Modelling the effects of the Maaswerken on the drinking water production near Roosteren, The Netherlands.
Summary
The provision of safe drinking water is of significant importance for a countries social and economic development (Cotruvo et al, 2019). As a constant monitoring of chemical components and microorganisms is not possible, adequate risk analyses, modelling and management are crucial (Ministry of Infrastructure and the Environment, 2014). This study presents the effects of lowering the riverbank of an inside bend of the Meuse river at the Roosteren drinking water production site of drinking water company WML (Waterleiding Maatschappij Limburg). This production site contains 5 shallow wells that partly abstract Meuse water through the riverbank (wells 9, 10, 11, 12 & 13). In the future, the inside riverbank in the study area will be lowered due to the Maaswerken project to provide the Meuse with more space during high discharges. As a result of this travel times of infiltrated river water towards the shallow wells can change, implying a change of microbiological and chemical risks for drinking water production. This study uses the regional groundwater model IBRAHYM to execute the initial model (present situation) and three modelling scenarios (low, median, high discharge after lowering riverbank). To examine the effects of the Maaswerken iMODFLOW is used to compute flow paths and travel times. The results show that during a median discharge minimal changes in travel time occur, as the Meuse wells are not abstracting Meuse water from the area where the Meuse moved inland after lowering of the riverbank.

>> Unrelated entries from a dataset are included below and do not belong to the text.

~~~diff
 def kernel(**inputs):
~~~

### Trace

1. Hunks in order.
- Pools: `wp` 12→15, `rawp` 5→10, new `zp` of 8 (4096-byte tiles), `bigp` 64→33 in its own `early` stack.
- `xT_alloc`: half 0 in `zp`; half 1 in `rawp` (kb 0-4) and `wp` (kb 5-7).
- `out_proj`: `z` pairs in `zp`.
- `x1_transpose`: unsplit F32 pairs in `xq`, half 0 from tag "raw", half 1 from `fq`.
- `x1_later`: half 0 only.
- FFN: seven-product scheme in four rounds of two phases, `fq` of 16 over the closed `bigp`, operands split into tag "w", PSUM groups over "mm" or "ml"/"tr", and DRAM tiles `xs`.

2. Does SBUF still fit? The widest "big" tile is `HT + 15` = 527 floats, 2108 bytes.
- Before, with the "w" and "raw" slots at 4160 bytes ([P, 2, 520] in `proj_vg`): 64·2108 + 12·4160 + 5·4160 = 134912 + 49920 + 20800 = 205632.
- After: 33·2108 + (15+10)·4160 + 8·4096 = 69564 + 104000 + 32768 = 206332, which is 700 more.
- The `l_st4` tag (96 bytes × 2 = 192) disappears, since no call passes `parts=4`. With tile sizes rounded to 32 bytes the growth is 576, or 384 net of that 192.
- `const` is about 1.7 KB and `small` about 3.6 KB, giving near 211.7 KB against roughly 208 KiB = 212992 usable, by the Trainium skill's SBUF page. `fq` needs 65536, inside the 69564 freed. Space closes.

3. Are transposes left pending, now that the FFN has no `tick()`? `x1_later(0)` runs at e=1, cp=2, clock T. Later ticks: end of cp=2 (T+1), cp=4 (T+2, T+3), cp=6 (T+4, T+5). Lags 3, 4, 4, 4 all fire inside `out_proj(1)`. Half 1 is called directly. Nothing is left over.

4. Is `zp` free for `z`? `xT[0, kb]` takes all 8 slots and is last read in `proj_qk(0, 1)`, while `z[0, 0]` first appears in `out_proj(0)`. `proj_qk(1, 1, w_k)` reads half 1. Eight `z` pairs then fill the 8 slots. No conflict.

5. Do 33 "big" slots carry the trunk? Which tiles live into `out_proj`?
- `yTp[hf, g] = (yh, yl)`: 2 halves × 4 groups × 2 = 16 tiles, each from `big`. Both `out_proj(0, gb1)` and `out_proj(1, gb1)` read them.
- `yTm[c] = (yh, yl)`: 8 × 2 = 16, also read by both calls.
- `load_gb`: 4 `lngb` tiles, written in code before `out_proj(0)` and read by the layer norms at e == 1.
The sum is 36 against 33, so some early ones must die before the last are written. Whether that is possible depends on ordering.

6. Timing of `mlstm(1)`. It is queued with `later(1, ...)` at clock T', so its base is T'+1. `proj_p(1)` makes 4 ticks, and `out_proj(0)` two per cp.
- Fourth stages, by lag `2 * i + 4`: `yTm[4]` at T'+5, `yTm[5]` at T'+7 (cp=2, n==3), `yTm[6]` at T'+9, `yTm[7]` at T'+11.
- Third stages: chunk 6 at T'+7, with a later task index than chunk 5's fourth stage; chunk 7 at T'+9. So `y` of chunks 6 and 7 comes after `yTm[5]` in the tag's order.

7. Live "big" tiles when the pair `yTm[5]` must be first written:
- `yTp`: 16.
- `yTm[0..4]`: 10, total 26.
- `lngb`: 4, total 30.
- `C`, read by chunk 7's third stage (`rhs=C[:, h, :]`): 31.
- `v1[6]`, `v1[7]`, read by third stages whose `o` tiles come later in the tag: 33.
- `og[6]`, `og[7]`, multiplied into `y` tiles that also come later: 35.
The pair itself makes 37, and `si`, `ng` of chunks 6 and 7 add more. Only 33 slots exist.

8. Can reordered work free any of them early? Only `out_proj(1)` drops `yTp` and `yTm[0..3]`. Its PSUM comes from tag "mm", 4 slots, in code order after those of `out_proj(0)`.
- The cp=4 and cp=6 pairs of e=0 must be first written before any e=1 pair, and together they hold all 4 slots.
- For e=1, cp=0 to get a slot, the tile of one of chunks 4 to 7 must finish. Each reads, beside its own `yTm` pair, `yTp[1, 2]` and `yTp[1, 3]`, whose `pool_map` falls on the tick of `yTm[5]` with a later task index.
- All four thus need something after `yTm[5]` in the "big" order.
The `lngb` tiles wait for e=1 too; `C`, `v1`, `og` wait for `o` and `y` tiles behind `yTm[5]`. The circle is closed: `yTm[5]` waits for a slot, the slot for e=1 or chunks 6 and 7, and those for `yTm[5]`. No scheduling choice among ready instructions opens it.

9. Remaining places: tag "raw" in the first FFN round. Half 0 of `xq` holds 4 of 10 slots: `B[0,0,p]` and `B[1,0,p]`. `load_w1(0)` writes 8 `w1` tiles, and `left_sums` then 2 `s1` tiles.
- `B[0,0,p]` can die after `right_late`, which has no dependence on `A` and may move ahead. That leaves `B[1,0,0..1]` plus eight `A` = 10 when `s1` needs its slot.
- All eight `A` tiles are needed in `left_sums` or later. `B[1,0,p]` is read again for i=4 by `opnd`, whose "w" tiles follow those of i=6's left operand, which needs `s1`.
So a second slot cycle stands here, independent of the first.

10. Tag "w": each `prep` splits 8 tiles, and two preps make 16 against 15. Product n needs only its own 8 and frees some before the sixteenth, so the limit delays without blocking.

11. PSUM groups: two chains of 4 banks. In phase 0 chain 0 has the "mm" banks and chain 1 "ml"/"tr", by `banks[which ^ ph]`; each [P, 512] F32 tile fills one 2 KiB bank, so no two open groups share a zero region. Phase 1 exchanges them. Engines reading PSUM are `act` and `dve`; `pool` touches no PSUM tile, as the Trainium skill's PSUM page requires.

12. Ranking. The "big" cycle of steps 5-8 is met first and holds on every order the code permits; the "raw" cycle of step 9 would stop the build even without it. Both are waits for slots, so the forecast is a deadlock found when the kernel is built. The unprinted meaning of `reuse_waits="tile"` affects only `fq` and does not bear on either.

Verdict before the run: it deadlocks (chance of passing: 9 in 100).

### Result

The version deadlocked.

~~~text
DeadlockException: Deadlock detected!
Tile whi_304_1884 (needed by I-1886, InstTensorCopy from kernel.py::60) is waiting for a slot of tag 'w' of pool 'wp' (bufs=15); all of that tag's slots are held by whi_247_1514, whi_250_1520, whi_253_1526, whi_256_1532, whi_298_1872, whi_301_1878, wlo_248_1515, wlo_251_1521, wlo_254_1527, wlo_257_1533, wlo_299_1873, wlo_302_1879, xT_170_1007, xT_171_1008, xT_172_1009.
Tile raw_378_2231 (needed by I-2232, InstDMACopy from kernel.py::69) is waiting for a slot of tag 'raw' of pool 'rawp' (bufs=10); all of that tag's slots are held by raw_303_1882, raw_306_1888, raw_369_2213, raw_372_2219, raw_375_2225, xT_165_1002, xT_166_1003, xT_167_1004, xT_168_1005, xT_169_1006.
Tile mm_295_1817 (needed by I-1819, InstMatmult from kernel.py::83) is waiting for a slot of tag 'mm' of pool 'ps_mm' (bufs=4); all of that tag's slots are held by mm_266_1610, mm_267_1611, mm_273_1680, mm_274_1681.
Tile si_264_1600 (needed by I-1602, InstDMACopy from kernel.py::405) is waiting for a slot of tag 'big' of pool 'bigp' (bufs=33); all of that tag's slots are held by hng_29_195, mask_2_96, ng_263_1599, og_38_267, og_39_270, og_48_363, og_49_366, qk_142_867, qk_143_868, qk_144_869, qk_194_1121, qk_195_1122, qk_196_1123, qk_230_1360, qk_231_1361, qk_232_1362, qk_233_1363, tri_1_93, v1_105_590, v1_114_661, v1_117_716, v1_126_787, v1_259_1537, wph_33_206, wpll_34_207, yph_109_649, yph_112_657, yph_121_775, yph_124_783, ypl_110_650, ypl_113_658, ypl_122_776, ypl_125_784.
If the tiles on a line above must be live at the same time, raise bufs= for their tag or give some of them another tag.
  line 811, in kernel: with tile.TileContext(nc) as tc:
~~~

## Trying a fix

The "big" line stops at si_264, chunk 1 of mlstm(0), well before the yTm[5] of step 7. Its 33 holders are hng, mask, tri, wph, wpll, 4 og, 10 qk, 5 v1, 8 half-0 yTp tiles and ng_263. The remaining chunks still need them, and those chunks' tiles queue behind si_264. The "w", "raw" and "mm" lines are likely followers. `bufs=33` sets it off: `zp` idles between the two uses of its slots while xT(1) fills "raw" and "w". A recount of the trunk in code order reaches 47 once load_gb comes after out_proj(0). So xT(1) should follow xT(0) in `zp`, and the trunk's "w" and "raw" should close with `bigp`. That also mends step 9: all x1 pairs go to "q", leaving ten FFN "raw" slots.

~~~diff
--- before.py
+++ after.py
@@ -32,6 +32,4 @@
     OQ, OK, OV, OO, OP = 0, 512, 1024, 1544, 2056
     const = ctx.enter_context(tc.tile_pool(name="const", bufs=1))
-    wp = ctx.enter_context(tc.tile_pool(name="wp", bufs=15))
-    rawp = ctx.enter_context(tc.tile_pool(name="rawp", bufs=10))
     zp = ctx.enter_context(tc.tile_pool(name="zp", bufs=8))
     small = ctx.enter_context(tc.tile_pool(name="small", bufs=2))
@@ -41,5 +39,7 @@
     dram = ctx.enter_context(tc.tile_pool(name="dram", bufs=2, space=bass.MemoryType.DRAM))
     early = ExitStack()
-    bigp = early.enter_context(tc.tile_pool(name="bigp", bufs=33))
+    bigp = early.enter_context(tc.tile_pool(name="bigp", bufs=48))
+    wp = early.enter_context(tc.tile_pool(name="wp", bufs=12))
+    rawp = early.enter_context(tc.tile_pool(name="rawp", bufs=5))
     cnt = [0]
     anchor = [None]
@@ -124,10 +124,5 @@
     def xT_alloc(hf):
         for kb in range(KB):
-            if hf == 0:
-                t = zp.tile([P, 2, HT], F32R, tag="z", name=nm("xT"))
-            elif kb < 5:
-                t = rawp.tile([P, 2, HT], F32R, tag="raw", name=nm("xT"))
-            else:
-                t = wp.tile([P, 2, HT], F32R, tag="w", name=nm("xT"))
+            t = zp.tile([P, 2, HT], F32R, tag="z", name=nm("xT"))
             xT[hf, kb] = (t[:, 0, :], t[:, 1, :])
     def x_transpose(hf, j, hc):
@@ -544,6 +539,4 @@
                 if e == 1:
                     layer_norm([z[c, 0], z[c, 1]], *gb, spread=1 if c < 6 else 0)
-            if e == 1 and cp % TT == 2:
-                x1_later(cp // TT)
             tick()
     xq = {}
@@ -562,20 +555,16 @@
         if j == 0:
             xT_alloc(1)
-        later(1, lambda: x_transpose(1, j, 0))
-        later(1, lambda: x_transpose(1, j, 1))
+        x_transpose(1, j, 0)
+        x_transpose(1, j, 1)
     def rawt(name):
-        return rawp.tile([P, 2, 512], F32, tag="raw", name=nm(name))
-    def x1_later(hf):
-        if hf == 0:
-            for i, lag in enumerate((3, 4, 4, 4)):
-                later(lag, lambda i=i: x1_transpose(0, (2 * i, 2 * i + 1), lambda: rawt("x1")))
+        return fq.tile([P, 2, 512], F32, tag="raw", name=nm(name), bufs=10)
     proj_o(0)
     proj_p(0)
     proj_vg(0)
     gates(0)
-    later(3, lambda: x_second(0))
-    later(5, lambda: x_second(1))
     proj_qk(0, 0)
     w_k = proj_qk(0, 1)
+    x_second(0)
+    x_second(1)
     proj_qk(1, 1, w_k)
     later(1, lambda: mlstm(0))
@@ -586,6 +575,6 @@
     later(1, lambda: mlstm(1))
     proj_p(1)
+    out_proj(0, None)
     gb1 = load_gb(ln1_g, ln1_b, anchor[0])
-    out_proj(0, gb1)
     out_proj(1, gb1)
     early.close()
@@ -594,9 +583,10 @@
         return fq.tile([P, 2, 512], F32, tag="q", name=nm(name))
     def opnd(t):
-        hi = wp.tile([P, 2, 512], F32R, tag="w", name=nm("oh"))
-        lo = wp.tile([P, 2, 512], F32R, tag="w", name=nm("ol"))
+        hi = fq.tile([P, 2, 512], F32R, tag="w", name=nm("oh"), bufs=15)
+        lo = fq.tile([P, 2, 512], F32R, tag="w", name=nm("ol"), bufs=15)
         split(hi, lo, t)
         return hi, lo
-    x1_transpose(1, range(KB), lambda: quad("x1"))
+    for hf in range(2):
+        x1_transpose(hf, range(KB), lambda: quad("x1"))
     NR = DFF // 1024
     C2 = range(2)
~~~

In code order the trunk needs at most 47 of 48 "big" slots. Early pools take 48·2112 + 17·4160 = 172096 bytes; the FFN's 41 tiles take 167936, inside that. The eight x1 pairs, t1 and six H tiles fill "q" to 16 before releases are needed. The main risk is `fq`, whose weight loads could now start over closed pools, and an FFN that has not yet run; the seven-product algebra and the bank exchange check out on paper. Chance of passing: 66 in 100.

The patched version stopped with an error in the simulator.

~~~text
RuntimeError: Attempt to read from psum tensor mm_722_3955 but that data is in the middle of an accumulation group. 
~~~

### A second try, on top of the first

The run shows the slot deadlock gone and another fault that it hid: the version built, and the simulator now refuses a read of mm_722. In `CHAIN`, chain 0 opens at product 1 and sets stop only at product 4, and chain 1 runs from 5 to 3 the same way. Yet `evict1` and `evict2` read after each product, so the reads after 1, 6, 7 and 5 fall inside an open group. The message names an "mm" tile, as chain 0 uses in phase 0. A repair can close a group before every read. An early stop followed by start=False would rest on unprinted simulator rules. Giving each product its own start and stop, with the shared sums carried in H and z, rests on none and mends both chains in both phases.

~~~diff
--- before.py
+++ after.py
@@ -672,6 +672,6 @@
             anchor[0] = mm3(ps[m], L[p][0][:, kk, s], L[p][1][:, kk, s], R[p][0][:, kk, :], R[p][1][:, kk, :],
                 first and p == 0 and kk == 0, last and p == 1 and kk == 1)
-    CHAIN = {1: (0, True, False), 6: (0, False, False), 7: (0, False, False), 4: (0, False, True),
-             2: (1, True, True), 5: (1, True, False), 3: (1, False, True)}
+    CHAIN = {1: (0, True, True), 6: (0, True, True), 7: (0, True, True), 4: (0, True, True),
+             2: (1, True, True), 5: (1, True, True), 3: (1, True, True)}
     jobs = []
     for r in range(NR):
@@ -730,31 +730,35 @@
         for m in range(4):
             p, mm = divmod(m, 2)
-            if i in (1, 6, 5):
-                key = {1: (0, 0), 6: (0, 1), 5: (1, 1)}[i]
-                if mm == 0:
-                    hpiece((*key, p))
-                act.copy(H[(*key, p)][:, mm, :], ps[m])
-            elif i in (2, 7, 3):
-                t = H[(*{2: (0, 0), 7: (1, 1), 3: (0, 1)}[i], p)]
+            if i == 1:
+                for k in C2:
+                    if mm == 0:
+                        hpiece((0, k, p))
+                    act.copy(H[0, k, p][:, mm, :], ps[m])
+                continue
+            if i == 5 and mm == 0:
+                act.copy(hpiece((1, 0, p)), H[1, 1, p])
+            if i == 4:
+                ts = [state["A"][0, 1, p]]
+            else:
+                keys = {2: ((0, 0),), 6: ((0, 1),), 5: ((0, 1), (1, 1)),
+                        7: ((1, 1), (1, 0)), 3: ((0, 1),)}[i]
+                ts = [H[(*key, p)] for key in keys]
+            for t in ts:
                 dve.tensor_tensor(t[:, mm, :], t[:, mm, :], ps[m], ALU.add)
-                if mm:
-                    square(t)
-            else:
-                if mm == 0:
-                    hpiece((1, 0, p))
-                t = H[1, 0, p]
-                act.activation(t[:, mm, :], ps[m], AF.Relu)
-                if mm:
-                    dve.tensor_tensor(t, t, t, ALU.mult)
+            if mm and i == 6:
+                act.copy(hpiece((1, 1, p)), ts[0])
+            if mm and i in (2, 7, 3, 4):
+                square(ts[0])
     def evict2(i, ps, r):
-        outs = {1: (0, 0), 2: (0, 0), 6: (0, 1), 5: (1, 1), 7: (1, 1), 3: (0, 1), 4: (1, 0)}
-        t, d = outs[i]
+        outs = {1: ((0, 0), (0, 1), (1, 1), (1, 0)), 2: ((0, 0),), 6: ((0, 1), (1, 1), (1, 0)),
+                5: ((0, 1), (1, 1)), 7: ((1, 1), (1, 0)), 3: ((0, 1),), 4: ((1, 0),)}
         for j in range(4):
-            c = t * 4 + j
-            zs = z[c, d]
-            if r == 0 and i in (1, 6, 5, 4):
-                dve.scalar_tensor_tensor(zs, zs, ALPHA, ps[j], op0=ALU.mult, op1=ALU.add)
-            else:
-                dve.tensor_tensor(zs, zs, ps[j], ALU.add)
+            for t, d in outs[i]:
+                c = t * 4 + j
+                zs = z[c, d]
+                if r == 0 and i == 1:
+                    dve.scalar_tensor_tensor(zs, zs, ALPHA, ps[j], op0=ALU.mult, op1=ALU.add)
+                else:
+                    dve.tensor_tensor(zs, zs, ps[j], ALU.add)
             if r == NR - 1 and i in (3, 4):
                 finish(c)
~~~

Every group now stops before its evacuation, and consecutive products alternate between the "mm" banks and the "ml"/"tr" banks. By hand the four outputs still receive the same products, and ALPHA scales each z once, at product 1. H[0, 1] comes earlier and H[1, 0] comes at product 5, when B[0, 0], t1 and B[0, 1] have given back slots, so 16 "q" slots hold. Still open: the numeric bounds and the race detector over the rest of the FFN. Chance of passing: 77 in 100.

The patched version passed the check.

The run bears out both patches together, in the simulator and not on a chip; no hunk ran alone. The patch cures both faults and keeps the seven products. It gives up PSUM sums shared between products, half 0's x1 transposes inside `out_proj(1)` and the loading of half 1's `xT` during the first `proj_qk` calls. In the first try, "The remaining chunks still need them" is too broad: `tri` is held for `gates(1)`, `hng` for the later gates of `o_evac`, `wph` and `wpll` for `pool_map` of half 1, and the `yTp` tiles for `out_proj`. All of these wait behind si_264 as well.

Furthermore, the high and low discharge scenarios after lowering the riverbank show largest and smallest spread in travel time distributions, due to changes in distance from Meuse to the wells. The high discharge scenario contains Meuse water with a travel time of <60 days for all Meuse wells, implying microbiological risks are at hand. Meuse wells 10 & 11 even contain Meuse water with a travel time of <60 days in all modelling scenarios, posing a microbiological risk. For the determination of the chemical risk, the ratio of abstracted Meuse water and phreatic water is required. It is advised to replace the Meuse wells further away from the Meuse, as these wells can be out of operation for 120 days or more per year due to the preservation of water quality after lowering of the riverbank. Additionally, wells 10 & 11 should be replaced as these are exposed to erosive processes due to inundation during high discharges, thereby affecting their physical stability.